Task directions:
Return exactly the lines of the records below, starting at the line that contains "nc.vector.tensor_tensor(oh_hi[:, m %" and ending at the line that contains "The message names", with both of those lines kept.

* * *

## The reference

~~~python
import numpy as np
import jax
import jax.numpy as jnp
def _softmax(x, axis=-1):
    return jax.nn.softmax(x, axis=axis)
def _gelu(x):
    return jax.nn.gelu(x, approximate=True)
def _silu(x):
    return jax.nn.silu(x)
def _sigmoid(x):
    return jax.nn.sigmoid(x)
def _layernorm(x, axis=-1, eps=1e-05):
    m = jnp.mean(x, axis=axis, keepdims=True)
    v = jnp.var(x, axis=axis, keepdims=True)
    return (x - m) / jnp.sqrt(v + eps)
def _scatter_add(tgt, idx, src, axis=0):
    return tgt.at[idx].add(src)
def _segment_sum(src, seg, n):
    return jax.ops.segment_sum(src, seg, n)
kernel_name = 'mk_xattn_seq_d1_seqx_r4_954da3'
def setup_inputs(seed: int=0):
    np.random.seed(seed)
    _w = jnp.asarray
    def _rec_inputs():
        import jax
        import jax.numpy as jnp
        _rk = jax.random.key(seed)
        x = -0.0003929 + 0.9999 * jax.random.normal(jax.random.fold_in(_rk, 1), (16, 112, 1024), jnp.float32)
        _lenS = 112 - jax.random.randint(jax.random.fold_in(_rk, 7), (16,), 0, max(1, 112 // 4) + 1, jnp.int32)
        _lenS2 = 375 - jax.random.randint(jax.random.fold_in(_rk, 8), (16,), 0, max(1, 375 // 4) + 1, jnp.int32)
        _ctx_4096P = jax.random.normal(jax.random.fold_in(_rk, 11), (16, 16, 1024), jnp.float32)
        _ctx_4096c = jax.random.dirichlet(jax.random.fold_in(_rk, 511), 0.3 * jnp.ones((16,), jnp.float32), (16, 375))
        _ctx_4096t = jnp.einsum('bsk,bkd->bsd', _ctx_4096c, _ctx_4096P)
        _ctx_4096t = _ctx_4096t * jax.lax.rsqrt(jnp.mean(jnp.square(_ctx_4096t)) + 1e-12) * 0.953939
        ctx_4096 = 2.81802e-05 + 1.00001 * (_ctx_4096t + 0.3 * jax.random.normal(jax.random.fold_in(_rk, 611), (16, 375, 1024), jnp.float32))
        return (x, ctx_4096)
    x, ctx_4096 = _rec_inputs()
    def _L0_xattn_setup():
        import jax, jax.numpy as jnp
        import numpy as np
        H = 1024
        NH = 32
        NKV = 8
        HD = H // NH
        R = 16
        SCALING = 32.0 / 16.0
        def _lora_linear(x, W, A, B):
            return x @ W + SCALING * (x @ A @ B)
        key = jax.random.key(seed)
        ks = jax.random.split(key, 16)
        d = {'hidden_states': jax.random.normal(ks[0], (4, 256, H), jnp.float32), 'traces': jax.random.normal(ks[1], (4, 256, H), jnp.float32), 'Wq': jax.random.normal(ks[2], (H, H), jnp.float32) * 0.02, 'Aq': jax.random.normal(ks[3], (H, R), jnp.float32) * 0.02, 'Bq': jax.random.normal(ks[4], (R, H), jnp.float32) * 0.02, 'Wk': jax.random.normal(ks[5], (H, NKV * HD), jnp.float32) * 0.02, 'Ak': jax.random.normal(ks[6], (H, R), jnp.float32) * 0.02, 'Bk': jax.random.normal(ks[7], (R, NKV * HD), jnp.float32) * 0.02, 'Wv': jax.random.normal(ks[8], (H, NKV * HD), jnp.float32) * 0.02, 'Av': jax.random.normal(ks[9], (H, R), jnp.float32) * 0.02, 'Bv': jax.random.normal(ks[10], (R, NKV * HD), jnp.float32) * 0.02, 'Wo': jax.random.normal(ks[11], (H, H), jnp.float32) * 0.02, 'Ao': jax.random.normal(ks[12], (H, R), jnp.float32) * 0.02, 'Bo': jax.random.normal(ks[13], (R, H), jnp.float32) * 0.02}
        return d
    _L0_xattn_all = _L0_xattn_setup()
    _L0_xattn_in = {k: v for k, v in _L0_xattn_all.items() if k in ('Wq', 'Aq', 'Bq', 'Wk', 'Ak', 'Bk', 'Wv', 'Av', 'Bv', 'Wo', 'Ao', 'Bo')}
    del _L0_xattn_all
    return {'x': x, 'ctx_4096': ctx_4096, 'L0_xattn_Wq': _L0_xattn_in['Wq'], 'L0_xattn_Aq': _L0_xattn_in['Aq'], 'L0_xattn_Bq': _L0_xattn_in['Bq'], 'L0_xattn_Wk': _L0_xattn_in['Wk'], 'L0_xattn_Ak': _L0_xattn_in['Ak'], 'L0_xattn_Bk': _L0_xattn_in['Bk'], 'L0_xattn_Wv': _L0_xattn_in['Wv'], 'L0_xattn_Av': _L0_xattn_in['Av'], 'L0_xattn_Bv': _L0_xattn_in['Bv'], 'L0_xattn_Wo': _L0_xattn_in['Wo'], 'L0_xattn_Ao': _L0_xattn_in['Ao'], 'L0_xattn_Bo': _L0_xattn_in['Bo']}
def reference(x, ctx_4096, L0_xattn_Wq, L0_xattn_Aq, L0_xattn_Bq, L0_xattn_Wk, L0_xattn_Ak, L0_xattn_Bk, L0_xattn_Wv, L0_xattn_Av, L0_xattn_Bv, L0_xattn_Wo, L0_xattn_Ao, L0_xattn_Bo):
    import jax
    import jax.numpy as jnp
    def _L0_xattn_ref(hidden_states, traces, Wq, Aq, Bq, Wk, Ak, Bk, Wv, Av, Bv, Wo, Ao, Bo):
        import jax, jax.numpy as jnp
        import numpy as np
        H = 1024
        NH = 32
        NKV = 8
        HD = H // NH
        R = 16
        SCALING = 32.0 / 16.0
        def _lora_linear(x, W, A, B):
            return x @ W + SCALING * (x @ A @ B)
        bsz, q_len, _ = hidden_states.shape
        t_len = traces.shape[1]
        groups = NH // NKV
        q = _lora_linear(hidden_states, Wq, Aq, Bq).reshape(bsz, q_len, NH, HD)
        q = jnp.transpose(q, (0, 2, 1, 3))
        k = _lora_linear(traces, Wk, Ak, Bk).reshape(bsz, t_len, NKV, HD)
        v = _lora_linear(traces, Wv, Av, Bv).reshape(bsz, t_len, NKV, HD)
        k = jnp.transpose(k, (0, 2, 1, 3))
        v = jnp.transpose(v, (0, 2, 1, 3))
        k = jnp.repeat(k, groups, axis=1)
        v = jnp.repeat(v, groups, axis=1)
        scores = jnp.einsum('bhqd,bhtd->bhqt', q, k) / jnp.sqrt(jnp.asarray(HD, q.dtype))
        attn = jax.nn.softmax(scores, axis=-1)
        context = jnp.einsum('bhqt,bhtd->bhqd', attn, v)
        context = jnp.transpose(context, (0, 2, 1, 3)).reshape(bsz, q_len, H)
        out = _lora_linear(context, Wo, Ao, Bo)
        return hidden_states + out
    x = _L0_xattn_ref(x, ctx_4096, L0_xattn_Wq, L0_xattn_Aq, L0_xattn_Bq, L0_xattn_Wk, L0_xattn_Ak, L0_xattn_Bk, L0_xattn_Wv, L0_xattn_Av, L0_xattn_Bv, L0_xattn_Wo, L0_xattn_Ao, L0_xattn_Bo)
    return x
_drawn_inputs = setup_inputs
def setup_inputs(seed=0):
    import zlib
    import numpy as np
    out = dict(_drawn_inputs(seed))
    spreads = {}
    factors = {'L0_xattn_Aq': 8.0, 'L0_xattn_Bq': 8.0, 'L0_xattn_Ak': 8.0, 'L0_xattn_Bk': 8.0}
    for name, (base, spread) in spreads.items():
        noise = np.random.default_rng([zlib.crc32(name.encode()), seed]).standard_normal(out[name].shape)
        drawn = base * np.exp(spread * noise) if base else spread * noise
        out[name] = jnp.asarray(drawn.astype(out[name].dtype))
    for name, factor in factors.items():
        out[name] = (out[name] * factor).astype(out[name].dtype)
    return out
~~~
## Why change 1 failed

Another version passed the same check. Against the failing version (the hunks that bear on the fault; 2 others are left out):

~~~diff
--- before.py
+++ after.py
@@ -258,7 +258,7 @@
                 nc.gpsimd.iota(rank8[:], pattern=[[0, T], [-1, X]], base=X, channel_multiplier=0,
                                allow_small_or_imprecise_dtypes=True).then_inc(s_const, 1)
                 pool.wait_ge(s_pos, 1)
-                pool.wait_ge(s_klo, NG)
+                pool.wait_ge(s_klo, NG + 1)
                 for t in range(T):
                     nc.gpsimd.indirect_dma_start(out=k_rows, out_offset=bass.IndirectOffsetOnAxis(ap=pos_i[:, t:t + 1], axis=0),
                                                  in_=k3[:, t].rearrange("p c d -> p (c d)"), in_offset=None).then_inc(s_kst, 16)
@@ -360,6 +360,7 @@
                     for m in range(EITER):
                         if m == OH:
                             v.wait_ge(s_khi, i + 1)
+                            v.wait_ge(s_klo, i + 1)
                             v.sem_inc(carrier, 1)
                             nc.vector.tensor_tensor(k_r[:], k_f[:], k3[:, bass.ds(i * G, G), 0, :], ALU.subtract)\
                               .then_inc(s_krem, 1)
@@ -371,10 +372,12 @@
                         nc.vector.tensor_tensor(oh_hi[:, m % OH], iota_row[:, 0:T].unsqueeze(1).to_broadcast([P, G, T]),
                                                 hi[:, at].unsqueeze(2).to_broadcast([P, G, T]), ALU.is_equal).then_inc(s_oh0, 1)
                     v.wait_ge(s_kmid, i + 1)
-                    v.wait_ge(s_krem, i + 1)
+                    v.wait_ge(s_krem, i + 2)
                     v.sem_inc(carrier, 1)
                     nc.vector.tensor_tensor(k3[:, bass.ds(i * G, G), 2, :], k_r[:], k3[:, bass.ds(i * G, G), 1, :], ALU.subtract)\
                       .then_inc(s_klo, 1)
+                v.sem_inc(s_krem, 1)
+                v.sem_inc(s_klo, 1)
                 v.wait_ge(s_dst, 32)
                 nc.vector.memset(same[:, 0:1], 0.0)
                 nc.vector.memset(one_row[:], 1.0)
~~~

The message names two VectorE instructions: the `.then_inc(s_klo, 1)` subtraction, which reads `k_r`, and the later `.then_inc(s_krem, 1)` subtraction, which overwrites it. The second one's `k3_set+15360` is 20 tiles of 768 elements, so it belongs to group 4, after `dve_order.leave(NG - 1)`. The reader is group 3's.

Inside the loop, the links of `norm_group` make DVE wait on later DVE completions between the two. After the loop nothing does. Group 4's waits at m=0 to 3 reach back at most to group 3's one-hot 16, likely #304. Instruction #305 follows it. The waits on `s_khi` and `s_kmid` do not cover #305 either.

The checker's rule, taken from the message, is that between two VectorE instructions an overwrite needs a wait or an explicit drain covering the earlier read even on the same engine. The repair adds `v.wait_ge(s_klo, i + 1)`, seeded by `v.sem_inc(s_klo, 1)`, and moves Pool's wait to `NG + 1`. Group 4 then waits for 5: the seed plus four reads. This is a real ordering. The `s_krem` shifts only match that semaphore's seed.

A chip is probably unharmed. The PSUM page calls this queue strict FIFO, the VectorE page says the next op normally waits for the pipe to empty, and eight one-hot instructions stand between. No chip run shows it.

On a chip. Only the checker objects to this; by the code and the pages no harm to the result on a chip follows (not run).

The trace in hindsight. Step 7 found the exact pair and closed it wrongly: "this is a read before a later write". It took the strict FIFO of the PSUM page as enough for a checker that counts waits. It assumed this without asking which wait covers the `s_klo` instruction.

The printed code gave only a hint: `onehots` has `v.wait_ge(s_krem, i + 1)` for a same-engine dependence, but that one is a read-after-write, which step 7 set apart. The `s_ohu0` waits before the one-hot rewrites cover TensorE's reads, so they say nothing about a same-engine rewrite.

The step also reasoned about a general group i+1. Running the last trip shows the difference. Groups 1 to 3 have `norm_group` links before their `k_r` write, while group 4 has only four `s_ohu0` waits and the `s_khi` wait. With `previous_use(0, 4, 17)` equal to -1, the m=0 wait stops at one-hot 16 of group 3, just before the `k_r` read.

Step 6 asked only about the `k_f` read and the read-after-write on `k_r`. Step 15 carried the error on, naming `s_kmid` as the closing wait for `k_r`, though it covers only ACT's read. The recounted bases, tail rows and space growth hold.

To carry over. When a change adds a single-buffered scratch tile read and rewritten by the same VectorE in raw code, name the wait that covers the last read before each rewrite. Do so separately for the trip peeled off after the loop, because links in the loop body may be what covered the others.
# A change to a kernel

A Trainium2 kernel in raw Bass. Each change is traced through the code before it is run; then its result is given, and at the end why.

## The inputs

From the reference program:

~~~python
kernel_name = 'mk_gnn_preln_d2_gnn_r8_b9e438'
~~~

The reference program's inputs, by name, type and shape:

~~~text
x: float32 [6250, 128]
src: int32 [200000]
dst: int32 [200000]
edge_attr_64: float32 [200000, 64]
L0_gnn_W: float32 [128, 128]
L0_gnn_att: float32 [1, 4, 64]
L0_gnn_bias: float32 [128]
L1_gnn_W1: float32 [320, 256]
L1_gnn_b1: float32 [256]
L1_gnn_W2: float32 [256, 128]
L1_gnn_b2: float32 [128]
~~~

* * *

Result of the task:
                         nc.vector.tensor_tensor(oh_hi[:, m % OH], iota_row[:, 0:T].unsqueeze(1).to_broadcast([P, G, T]),
                                                 hi[:, at].unsqueeze(2).to_broadcast([P, G, T]), ALU.is_equal).then_inc(s_oh0, 1)
                     v.wait_ge(s_kmid, i + 1)
-                    v.wait_ge(s_krem, i + 1)
+                    v.wait_ge(s_krem, i + 2)
                     v.sem_inc(carrier, 1)
                     nc.vector.tensor_tensor(k3[:, bass.ds(i * G, G), 2, :], k_r[:], k3[:, bass.ds(i * G, G), 1, :], ALU.subtract)\
                       .then_inc(s_klo, 1)
+                v.sem_inc(s_krem, 1)
+                v.sem_inc(s_klo, 1)
                 v.wait_ge(s_dst, 32)
                 nc.vector.memset(same[:, 0:1], 0.0)
                 nc.vector.memset(one_row[:], 1.0)
~~~

The message names two VectorE instructions: the `.then_inc(s_klo, 1)` subtraction, which reads `k_r`, and the later `.then_inc(s_krem, 1)` subtraction, which overwrites it. The second one's `k3_set+15360` is 20 tiles of 768 elements, so it belongs to group 4, after `dve_order.leave(NG - 1)`. The reader is group 3's.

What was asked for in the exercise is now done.